Bishop of Augsburg from 1858 to 1894

Pankratius von Dinkel (9 February 1811 (Staffelstein) – 8 October 1894 (Augsburg)) was Bishop of Augsburg, Germany from 1858 until his death in 1894.

Born on 9 February 1811, Staffelstein; he was ordained and consecrated as a Parish Priest of Bamberg by Archbishop Gregor Leonhard Andreas von Scherr, O.S.B. on 31 August 1834 at the age of 23.

On 16 July 1858, aged 47, he was appointed as Bishop of Augsburg and confirmed on 27 September.
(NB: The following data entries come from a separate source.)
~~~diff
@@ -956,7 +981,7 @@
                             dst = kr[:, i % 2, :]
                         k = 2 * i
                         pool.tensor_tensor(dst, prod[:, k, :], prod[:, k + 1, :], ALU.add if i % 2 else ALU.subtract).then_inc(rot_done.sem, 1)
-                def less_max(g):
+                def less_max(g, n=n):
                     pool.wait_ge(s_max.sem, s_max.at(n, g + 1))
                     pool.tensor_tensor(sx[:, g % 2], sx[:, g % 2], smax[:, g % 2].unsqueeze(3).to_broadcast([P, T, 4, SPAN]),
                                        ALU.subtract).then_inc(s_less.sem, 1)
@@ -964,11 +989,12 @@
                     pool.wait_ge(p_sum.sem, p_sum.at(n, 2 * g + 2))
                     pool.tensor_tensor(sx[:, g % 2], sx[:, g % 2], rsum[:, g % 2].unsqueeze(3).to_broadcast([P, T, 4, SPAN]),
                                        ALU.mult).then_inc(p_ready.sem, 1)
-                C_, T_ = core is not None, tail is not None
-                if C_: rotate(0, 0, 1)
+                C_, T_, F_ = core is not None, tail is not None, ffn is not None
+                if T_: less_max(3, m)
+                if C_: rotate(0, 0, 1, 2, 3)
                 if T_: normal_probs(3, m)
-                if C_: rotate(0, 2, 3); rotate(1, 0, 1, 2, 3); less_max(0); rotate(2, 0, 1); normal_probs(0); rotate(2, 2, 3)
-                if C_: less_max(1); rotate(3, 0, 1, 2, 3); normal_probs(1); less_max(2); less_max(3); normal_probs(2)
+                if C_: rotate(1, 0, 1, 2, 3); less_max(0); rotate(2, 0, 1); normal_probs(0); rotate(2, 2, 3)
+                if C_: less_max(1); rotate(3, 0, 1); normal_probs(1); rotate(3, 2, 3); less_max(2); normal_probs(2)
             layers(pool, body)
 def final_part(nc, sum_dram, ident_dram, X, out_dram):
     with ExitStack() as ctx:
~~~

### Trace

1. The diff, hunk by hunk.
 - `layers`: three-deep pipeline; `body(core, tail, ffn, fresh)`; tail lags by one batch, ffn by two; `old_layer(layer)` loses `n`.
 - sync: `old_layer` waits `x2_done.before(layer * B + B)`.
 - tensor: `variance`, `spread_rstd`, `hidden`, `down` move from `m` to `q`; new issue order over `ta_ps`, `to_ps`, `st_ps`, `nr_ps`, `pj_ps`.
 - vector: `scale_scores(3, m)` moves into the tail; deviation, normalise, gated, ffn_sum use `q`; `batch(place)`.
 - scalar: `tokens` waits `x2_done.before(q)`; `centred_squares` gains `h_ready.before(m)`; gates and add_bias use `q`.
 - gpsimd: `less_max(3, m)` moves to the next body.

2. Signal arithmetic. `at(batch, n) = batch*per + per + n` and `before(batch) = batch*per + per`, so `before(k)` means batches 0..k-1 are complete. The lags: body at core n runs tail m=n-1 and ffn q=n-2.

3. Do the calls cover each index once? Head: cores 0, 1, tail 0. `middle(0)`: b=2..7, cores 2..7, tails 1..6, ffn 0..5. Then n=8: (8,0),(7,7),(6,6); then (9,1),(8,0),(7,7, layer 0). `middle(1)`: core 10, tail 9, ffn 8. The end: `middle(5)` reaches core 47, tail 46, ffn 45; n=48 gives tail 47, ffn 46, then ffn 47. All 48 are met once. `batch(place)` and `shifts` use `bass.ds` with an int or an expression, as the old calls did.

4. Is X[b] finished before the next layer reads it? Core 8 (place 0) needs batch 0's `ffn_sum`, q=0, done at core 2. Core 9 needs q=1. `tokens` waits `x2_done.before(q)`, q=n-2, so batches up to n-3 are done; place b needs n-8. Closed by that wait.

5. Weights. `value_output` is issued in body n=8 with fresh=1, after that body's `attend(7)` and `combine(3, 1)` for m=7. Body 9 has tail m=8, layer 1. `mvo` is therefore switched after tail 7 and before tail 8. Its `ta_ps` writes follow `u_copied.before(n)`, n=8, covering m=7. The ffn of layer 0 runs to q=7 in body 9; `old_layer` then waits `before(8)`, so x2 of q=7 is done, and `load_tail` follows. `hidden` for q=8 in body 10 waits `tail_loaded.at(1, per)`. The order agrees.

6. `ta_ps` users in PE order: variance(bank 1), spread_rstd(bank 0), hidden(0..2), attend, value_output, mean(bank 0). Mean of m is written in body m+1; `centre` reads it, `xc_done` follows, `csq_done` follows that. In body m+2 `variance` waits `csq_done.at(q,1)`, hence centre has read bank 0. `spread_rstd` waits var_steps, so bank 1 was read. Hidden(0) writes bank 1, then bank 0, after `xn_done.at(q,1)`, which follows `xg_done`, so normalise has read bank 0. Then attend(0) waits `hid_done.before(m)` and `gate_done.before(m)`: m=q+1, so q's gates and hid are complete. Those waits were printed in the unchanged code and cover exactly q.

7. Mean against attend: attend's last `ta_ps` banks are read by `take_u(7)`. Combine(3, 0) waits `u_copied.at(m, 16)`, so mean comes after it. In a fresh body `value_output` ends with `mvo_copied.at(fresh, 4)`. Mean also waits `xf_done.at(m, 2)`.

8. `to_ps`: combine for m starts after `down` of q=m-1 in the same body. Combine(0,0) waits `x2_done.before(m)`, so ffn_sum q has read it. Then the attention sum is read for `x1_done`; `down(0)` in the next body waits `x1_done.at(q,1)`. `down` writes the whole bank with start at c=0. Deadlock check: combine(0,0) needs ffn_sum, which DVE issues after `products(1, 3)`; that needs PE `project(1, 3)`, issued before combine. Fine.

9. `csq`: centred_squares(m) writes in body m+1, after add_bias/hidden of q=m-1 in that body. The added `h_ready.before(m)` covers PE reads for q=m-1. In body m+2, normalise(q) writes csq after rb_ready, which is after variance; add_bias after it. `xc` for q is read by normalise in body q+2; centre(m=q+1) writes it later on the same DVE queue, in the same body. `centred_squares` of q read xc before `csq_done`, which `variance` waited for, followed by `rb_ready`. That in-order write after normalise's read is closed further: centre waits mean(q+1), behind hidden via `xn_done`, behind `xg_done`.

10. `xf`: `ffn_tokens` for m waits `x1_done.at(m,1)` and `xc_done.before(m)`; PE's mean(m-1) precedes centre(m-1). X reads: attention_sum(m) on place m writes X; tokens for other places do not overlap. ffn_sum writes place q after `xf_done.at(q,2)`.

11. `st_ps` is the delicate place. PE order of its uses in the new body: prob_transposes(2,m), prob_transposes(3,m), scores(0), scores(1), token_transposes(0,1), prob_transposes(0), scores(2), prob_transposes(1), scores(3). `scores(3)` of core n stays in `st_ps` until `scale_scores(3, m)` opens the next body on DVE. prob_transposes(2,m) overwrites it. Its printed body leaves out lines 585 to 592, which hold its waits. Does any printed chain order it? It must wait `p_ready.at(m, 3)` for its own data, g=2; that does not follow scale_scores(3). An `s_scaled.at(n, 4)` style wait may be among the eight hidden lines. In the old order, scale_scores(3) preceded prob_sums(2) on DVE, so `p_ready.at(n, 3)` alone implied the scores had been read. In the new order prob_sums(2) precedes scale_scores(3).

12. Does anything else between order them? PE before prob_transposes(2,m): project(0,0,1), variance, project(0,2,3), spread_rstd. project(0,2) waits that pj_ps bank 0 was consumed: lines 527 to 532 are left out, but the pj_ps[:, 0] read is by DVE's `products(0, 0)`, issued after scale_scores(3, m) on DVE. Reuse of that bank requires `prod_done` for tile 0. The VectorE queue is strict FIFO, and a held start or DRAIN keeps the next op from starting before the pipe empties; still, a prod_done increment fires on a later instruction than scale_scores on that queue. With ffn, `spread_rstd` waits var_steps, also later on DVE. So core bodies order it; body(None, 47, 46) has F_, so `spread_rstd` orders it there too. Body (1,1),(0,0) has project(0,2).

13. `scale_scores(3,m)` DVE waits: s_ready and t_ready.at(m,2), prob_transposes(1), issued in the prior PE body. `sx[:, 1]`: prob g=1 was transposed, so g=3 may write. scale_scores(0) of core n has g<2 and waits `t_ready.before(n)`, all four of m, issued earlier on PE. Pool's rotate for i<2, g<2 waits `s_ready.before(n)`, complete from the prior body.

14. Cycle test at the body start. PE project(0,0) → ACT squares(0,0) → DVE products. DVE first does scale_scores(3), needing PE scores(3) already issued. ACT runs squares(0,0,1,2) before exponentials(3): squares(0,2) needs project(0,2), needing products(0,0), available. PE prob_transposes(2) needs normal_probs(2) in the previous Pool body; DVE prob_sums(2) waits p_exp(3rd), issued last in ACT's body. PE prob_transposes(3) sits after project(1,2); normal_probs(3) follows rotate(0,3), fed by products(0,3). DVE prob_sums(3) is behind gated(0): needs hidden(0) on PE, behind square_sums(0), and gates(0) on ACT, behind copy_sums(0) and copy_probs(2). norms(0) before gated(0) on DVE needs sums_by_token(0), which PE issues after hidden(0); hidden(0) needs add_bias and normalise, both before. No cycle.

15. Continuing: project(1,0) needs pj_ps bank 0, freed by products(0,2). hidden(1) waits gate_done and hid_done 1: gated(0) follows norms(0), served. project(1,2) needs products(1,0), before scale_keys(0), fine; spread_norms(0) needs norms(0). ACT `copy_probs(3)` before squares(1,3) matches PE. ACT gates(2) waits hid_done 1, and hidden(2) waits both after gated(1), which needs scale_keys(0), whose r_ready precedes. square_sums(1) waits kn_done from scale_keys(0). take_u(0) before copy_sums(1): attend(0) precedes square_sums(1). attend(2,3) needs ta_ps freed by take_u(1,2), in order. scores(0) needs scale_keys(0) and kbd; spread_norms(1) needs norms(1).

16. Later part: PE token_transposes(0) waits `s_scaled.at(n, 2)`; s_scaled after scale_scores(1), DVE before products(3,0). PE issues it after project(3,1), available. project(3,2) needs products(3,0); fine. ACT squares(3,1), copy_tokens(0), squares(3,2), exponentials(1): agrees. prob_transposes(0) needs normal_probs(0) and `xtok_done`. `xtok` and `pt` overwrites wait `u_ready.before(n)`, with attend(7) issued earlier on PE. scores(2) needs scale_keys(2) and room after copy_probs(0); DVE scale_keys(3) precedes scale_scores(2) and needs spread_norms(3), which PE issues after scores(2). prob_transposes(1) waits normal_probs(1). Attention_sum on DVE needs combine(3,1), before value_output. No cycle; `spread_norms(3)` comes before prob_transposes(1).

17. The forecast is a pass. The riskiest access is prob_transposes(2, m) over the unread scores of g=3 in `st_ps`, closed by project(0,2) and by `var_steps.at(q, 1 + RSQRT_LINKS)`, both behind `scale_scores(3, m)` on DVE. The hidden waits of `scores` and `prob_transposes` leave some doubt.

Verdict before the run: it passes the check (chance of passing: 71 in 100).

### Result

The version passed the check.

Pankratius was later ordained on 21 November 1858. During his time there, he founded a boys' seminary in Dillingen, had a new diocesan prayer and hymnal created and worked on restoring the cathedral; he also accepted many priests and theology students who had been expelled from Prussia.

He attended the First Vatican Council and was opposed to Papal infallibility.

On 8 October 1894, he died, aged 83, in Augsburg.

He was a priest for 60 years and a bishop for almost 36 years.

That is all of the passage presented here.